Laura Lee Newton was born in Chicago in 1945 but grew up in Detroit. In 1956 she joined a Gospel group, the Meditation Singers, touring widely on the Gospel circuit and recording for Checker Records. Around 1965 Lee began singing as a solo artist in clubs in Detroit, performing secular R&B material. Her first single release was on the Ric-Tic Records label in 1966.

Lee signed for Chess in 1967 and was soon in the studio recording two singles, “Stop Giving Your Man Away”/ “You Need Me As Much As I Need You” and “Love More Than Pride”/ “Mama’s Got A Good Thing”, arranged and produced by Gene Barge. On the strength of these performances, she was added to the list of artists that Leonard Chess decided to send down to FAME Studios in Alabama to work with Rick Hall.

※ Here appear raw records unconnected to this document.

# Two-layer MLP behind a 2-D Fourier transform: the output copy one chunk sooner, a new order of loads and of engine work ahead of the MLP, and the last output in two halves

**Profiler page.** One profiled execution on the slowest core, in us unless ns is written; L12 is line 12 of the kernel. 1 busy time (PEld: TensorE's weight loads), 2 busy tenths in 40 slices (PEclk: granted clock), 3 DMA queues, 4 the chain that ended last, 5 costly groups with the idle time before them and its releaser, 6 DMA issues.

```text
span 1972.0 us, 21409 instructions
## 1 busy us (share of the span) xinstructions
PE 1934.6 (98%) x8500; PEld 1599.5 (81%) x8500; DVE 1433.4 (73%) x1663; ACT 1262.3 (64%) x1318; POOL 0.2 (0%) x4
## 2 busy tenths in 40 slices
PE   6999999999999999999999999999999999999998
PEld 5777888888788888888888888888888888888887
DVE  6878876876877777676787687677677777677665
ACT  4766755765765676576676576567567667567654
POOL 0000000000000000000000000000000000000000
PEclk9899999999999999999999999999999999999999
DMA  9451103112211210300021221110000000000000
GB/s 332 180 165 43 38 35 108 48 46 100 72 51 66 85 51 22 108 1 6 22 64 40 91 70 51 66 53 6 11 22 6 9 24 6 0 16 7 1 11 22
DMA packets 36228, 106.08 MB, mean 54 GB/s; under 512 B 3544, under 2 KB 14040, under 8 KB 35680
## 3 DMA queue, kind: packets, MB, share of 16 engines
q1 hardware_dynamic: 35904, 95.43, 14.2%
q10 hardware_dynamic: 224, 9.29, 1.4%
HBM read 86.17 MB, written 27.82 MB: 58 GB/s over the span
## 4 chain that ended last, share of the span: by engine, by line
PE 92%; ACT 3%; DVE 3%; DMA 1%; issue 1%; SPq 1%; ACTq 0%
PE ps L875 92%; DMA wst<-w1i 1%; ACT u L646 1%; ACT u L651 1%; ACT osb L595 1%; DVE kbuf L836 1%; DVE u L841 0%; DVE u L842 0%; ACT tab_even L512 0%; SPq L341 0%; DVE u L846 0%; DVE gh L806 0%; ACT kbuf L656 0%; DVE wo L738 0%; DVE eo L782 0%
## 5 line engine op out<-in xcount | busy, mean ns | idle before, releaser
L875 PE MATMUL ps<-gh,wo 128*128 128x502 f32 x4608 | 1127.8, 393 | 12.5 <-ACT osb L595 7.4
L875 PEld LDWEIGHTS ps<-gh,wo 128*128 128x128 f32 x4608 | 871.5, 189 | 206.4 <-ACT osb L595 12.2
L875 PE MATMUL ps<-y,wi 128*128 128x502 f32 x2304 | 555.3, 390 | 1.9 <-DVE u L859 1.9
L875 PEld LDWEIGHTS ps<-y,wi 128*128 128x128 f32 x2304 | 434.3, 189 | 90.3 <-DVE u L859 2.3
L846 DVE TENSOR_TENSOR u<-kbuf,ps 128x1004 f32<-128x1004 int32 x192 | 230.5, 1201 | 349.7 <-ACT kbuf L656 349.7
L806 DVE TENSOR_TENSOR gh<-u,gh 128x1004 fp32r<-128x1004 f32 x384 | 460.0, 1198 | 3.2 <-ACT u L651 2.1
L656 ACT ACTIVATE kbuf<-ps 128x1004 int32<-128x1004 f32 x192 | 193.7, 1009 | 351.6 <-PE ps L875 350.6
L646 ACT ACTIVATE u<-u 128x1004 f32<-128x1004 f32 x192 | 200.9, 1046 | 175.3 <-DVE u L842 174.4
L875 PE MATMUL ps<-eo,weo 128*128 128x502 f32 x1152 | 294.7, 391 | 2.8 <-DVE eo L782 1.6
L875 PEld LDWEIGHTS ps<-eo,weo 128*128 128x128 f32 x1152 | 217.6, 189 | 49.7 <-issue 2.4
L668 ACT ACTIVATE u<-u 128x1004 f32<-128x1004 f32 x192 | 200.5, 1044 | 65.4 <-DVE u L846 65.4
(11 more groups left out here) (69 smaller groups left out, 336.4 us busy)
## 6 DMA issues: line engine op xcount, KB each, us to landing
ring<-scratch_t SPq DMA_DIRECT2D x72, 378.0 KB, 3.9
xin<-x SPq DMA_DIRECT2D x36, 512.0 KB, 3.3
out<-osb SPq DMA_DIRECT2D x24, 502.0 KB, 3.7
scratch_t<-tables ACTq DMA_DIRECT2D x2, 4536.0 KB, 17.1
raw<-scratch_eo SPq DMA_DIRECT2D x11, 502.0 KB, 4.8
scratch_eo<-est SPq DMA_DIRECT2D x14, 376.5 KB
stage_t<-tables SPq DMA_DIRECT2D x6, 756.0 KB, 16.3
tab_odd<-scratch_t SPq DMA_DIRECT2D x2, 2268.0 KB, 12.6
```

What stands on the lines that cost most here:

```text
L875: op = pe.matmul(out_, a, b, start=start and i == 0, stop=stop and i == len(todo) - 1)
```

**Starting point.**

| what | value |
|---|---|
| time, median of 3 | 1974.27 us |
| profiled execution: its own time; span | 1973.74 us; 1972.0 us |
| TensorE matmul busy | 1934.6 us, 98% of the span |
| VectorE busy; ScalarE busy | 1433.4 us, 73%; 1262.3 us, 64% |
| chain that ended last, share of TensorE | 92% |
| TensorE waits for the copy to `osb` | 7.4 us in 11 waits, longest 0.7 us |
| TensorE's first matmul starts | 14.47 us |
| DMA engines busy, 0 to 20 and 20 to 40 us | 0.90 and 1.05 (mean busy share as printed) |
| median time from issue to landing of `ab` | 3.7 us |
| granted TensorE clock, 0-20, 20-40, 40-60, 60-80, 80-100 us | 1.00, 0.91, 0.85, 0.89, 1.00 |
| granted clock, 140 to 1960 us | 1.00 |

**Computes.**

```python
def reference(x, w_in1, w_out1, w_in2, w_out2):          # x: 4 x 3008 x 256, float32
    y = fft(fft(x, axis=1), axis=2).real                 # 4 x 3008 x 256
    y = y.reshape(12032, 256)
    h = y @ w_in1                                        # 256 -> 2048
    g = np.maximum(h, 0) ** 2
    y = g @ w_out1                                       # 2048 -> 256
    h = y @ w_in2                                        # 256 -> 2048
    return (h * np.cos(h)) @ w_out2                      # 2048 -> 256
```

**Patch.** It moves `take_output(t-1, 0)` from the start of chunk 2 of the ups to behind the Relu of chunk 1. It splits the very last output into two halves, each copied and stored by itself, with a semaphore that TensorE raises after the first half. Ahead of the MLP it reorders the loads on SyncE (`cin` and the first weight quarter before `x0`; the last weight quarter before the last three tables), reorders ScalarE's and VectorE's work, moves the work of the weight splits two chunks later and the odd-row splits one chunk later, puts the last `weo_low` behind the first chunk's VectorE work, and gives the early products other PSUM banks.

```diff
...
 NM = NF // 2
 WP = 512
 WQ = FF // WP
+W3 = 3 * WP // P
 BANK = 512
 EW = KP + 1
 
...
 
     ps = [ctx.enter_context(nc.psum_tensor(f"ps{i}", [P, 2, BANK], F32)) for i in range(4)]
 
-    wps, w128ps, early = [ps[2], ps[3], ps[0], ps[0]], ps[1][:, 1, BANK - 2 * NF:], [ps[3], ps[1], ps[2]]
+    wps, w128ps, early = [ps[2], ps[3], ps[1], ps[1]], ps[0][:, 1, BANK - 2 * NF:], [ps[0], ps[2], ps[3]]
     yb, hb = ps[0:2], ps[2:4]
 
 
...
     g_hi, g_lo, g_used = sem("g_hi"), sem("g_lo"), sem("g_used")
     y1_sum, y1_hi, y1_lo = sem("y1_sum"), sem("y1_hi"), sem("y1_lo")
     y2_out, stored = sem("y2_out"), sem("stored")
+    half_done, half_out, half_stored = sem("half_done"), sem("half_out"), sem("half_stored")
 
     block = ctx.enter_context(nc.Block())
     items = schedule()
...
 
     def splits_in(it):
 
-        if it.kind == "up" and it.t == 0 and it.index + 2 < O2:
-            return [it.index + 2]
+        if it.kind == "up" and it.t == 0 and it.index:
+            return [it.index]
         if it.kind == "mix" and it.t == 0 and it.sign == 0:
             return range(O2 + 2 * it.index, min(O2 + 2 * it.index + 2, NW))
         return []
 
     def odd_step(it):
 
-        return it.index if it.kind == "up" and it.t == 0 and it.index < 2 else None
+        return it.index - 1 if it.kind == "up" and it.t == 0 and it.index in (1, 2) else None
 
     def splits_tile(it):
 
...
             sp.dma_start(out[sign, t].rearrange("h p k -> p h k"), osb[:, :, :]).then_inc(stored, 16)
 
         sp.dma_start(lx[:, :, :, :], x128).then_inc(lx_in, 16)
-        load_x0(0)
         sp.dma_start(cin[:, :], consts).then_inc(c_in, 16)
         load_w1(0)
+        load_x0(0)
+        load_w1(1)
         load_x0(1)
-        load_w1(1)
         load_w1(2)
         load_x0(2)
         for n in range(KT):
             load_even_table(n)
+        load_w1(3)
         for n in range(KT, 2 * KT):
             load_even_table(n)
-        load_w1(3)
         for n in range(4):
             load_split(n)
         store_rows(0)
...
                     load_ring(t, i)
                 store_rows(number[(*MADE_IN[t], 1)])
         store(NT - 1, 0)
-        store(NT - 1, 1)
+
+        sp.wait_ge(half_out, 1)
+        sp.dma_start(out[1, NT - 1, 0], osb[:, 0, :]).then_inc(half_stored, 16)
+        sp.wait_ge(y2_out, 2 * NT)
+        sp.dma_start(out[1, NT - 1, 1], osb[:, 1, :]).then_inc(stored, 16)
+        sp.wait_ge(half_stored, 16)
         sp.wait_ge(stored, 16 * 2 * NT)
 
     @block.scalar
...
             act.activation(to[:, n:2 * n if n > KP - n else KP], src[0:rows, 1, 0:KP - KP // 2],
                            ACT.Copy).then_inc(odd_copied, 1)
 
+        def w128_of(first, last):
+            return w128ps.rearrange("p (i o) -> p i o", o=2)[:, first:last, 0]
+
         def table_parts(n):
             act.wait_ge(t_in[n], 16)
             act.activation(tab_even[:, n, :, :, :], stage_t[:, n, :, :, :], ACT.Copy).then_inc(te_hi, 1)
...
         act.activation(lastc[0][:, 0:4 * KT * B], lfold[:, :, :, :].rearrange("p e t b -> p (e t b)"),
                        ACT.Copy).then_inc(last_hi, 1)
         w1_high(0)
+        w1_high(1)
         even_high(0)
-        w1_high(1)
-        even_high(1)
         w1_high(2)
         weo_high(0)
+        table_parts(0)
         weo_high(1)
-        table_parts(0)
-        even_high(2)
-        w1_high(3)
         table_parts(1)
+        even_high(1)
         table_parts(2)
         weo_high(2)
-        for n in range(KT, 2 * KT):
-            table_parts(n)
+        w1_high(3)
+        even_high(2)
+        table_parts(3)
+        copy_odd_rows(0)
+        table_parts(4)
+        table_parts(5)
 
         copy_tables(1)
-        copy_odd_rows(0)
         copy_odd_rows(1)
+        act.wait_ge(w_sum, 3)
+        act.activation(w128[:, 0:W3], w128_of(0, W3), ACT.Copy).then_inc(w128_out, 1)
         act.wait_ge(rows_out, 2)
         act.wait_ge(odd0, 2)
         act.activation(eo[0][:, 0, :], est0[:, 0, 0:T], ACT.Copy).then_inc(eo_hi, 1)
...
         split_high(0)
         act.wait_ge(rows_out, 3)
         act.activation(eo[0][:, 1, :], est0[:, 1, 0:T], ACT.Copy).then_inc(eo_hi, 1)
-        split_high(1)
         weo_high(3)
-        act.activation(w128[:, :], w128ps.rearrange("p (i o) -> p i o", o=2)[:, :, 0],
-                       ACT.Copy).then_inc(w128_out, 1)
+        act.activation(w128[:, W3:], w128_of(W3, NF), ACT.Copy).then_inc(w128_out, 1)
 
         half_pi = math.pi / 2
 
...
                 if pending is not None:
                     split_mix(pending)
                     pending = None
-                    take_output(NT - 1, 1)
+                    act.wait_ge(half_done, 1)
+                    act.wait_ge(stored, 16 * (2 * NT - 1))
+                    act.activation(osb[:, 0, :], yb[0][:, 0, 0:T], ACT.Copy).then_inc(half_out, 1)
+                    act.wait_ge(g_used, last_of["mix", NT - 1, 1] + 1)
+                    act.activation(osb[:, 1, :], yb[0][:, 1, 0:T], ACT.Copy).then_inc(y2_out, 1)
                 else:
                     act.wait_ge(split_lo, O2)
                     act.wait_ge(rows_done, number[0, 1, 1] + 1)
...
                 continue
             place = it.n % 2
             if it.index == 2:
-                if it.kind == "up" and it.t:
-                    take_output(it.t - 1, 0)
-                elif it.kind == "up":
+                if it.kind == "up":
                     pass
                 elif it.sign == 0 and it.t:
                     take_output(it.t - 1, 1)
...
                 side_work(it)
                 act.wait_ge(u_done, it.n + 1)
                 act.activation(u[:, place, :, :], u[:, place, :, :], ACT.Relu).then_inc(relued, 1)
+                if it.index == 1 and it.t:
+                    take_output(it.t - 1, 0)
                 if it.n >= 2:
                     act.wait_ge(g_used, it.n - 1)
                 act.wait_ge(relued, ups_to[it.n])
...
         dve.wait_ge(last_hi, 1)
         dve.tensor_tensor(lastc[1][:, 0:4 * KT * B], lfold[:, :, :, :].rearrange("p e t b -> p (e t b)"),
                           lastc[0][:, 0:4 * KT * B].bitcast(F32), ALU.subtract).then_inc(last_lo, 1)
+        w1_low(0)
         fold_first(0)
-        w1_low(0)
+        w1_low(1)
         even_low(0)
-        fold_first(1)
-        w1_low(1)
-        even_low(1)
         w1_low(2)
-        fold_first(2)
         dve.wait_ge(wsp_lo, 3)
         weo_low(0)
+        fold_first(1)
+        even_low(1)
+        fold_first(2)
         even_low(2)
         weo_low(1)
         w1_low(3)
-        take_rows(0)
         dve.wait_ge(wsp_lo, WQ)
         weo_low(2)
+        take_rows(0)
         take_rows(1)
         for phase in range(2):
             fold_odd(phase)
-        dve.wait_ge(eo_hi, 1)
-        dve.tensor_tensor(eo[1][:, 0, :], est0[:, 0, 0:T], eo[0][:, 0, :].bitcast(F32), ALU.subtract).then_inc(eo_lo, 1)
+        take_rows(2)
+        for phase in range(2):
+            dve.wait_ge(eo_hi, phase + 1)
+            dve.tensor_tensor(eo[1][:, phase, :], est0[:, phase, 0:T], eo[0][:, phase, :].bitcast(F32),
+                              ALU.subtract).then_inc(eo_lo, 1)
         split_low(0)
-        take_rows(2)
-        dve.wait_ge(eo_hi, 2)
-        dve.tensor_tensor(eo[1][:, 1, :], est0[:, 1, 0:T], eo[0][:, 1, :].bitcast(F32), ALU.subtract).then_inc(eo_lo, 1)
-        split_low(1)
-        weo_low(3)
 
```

Laura Lee cut a series of tracks there that were taken back to Chicago. Five singles were drawn from the FAME recordings, two issued in 1967 and three released in 1968. All five entered the charts. “Dirty Man” (produced by Rick Hall) reached number thirteen on the R&B chart and number sixty-eight on the Pop chart. “Uptight Good Man” went to number sixteen R&B and number ninety-eight Pop, followed by “As Long As I Got You”, which reached number thirty-one R&B. “Need To Belong” went to number forty-four R&B, and finally “Hang It Up” reached number forty-eight R&B in 1969.

Sadly, Chess was going through a period of change, with the departure of Leonard Chess and the sale of the company to GRT. Many of the artists that Leonard had signed left the company to seek security elsewhere, including Lee, who signed for Atlantic subsidiary Cotillion Records in 1969, before moving to the new label Hot Wax, that the Holland brothers and Lamont Dozier had set up in Detroit, following their departure from Motown. She had several more hits before ill health forced her to retire from the industry. She built up a strong following based on her uncompromising attitude to women’s rights, which was reflected in many of her songs.

After Lee’s departure from Chess, an album of her songs was compiled by Ralph Bass and released in 1972 on the Cadet label, entitled “Love More Than Pride”. The eleven tracks combine seven of the Muscle Shoals FAME recordings produced by Rick Hall with four of the Chess recordings produced by Gene Barge. Most of the songs are from Chicago songwriters, including Gene Barge, Curtis Mayfield, Bobby Miller, Calvin Carter and Jerry Butler. Two of songs have a Muscle Shoals origin and they stand out. Jimmy Hughes’ “It Ain’t What You Do (But How You Do It)” has a strong feel of Memphis. “It’s All Wrong But It’s Alright” by Eddie Hinton and Marlin Greene comes from Quin Ivy’s Norala Studio in Muscle Shoals, where Percy Sledge had recorded the song a few months before Laura Lee’s session at FAME. The collection was later re-issued with the addition of twelve more tracks, retaining the album’s title. Two further compilations were issued in 2010 and 2012. They both cover the post-Chess material.

She returned in 1983 with a Gospel album “Jesus Is The Light Of My Life”, with the support of Al Green, and then worked towards her ordination as a minister of the church.